Odorant receptors are localized to the ciliated tips of olfactory sensory neuron dendrites. In mammals, olfactory sensory neurons express just one odor-specific receptor while insects express these conventional receptors along with a broadly expressed, evolutionarily conserved receptor called odorant receptor 83b (OR83b). It's thought that OR83b collaborates with conventional receptors, based on evidence that odor responses are impaired in Or83b mutant fruit flies and that levels of the conventional receptors, such as OR22a/b, drop markedly in OR83b-deficient neurons.
With little evidence of OR83b's molecular modus operandi, Benton et al. analyzed the subcellular localization, interactions, and function of OR83b and conventional odorant receptors in Drosophila sensory neurons. By visualizing the localization of OR22a/b in Or83b mutant neurons in relation to organelles involved in protein trafficking, the authors found that conventional receptors got stuck in the endoplasmic reticulum (where proteins are synthesized) in the absence of OR83b. OR83b, on the other hand, can reach the cilia on its own, suggesting that OR83b is required to link conventional odorant receptors to the transport machinery. The authors confirmed this by showing that OR83b can promote the localization of odorant receptors to the cilia of neurons that are not normally involved in the detection of odors, converting them into new olfactory neurons. Benton et al. went on to show that OR83b forms protein complexes with conventional odorant receptors, indicating it forms a direct physical link between the transport machinery and the odorant receptor.
Which part of the odorant receptor mediates these interactions? Though previous computational analyses predicted a seven-transmembrane domain in Drosophila odorant receptors, fly sequences resemble no known GPCRs. Benton et al. ran their own computational analysis, comparing fly and mouse odorant receptor sequences, which predicted that fly odorant receptors have seven-transmembrane domains but with an intracellular N-terminus. To experimentally test this surprising prediction, they developed a novel “topology sensor”—using fluorescent proteins designed to sense extracellular versus intracellular domains—and found that the N-terminus of both OR83b and a conventional odorant receptor was indeed located inside the cell, opposite to that of GPCRs.
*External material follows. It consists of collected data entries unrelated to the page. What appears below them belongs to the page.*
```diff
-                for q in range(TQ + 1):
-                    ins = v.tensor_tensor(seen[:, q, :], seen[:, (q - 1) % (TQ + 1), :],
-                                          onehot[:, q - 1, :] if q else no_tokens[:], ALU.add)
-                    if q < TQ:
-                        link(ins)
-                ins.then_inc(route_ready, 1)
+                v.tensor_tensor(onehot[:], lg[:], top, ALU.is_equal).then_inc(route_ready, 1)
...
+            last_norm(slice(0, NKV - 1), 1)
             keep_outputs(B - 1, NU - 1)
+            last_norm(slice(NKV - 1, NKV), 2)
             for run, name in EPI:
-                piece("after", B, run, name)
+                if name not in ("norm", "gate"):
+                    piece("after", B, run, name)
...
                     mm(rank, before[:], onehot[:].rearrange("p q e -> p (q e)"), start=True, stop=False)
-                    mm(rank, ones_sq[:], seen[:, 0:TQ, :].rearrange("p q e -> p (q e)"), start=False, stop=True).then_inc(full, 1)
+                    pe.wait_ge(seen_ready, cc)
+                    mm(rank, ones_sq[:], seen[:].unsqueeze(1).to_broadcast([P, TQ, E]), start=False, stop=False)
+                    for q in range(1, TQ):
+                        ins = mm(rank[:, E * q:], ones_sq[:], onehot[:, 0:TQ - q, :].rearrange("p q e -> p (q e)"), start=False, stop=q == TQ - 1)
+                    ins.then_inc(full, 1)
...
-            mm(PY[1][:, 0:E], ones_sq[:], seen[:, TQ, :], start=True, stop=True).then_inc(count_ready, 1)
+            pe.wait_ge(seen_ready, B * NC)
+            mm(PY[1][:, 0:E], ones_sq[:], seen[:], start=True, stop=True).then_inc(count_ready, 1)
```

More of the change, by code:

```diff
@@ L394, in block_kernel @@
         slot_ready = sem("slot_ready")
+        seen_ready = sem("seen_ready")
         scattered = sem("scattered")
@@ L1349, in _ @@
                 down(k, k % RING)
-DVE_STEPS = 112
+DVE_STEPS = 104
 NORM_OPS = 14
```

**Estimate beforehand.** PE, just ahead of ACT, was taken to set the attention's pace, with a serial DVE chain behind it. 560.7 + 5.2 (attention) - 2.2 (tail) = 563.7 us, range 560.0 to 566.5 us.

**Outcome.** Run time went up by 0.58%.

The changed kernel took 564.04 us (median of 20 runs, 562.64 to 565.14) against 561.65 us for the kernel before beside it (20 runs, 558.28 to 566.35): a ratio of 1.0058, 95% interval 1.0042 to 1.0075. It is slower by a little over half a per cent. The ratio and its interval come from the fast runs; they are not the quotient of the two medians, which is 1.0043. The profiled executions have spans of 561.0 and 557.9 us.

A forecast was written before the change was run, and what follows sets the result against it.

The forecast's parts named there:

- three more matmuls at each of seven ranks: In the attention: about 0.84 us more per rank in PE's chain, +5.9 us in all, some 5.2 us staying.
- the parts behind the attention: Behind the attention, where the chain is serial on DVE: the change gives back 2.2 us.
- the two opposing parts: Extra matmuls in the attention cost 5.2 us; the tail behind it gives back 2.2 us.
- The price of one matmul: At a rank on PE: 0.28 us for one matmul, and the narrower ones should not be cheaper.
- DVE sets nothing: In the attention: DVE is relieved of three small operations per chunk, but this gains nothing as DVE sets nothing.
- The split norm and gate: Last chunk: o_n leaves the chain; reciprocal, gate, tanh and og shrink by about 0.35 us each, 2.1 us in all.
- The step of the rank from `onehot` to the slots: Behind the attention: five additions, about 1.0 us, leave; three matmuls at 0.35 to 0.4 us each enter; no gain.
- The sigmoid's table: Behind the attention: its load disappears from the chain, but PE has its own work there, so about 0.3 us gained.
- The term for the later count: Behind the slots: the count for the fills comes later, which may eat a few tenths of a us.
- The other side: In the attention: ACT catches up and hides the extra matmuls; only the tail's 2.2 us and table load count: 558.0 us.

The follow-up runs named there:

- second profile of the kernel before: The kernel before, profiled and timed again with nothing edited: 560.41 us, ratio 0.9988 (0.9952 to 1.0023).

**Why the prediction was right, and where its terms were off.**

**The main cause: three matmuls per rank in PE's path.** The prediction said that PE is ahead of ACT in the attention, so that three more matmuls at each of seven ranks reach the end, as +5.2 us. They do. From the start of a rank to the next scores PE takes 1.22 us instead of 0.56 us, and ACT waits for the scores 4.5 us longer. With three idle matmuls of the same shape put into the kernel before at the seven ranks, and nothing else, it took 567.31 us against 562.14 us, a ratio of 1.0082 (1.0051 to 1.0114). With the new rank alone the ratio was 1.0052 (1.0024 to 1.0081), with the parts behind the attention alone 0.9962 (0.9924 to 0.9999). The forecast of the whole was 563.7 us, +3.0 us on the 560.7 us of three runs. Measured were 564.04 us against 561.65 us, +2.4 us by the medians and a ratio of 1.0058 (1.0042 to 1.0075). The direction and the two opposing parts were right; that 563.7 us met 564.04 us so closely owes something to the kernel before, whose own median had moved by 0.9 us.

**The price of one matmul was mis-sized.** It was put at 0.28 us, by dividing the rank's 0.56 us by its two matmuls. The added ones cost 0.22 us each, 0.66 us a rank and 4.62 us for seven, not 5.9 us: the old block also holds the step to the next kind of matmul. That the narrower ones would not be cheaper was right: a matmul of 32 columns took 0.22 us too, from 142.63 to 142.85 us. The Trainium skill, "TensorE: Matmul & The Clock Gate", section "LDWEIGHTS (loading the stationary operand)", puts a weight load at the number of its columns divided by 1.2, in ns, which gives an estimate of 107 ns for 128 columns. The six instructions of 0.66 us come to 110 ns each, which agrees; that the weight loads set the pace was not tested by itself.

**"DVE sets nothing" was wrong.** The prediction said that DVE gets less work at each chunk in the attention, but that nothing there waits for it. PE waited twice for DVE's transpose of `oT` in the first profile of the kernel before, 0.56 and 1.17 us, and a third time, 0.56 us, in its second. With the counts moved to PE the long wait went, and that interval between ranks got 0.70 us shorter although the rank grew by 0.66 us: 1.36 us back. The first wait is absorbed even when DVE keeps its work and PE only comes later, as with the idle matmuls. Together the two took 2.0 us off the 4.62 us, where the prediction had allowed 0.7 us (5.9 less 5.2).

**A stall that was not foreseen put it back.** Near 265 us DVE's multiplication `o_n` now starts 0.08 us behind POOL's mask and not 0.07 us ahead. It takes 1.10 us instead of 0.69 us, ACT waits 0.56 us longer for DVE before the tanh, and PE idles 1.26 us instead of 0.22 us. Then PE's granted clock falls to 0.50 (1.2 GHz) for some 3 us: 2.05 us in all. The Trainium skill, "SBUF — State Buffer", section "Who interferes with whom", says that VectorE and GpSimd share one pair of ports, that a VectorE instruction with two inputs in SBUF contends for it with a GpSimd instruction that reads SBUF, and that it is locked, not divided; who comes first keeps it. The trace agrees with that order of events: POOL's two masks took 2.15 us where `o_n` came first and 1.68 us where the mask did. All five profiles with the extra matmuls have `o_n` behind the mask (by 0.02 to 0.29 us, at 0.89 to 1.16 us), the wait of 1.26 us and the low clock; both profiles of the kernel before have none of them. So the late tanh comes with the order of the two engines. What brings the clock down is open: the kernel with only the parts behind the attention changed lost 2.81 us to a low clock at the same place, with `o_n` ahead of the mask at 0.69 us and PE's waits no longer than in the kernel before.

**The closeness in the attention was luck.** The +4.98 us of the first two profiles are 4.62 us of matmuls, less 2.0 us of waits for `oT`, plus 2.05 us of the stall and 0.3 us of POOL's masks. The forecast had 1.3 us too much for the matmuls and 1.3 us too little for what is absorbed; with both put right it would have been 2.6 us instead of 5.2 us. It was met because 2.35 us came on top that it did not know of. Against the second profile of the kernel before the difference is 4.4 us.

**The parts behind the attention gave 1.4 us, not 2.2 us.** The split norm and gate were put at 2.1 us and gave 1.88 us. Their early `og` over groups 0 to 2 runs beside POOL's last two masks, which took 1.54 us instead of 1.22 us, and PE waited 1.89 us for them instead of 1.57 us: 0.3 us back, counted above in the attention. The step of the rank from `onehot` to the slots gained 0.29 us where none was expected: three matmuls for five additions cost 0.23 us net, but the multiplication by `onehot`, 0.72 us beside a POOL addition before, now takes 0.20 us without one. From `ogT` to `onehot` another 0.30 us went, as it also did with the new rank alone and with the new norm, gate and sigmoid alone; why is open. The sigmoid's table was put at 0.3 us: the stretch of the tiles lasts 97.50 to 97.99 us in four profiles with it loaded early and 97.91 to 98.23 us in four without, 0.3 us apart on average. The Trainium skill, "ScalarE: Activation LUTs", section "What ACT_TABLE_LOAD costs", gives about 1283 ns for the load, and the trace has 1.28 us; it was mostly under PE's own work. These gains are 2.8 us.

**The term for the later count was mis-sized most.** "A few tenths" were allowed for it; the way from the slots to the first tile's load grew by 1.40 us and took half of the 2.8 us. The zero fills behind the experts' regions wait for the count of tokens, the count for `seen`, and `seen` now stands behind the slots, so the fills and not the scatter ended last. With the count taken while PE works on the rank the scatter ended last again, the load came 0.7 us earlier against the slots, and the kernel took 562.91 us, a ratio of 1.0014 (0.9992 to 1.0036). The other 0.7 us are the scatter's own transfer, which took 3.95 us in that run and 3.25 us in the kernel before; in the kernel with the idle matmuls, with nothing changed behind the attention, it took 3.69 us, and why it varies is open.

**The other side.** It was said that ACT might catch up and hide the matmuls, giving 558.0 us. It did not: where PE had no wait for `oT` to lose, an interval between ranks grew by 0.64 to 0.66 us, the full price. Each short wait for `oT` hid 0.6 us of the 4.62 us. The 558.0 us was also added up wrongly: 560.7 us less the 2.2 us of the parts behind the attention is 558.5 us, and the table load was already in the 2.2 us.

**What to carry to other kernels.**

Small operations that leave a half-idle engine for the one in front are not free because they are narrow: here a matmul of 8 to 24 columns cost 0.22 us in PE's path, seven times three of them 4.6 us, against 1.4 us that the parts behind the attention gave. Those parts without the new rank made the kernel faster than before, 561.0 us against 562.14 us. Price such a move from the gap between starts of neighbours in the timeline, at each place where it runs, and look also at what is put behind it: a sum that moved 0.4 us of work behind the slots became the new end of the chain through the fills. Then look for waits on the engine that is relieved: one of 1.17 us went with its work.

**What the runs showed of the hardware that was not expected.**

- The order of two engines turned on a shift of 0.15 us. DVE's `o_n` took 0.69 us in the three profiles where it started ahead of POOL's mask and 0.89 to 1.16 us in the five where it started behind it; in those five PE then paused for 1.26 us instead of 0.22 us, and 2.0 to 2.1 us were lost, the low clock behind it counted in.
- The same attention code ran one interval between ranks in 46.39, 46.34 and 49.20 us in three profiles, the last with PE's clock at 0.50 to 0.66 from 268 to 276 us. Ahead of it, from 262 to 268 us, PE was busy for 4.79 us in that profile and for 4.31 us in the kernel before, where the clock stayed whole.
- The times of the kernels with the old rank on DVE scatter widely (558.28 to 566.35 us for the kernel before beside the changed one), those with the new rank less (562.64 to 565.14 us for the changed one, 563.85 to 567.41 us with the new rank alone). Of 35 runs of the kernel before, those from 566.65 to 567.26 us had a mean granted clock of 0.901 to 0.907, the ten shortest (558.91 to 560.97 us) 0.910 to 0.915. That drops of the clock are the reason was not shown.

The authors go on to show that conventional odorant receptors interact with OR83b through conserved parts of the proteins that are located inside the cell.
While both insects and mammals transform odors into an internal neural representation, this study reveals that insects use different molecular mechanisms, relying on a novel family of transmembrane proteins that form a complex of two different receptor types: the conventional receptor recognizes odor molecules while OR83b helps to stabilize and transport this receptor to the part of the cell exposed to odors. Since the nature and configuration of the odorant receptor complexes appear unique to insect olfaction, the authors suggest the complexes could prove effective targets against insect vectors of human disease. Future studies can further explore the evolution of this divergence and the molecular basis of odor recognition and olfaction.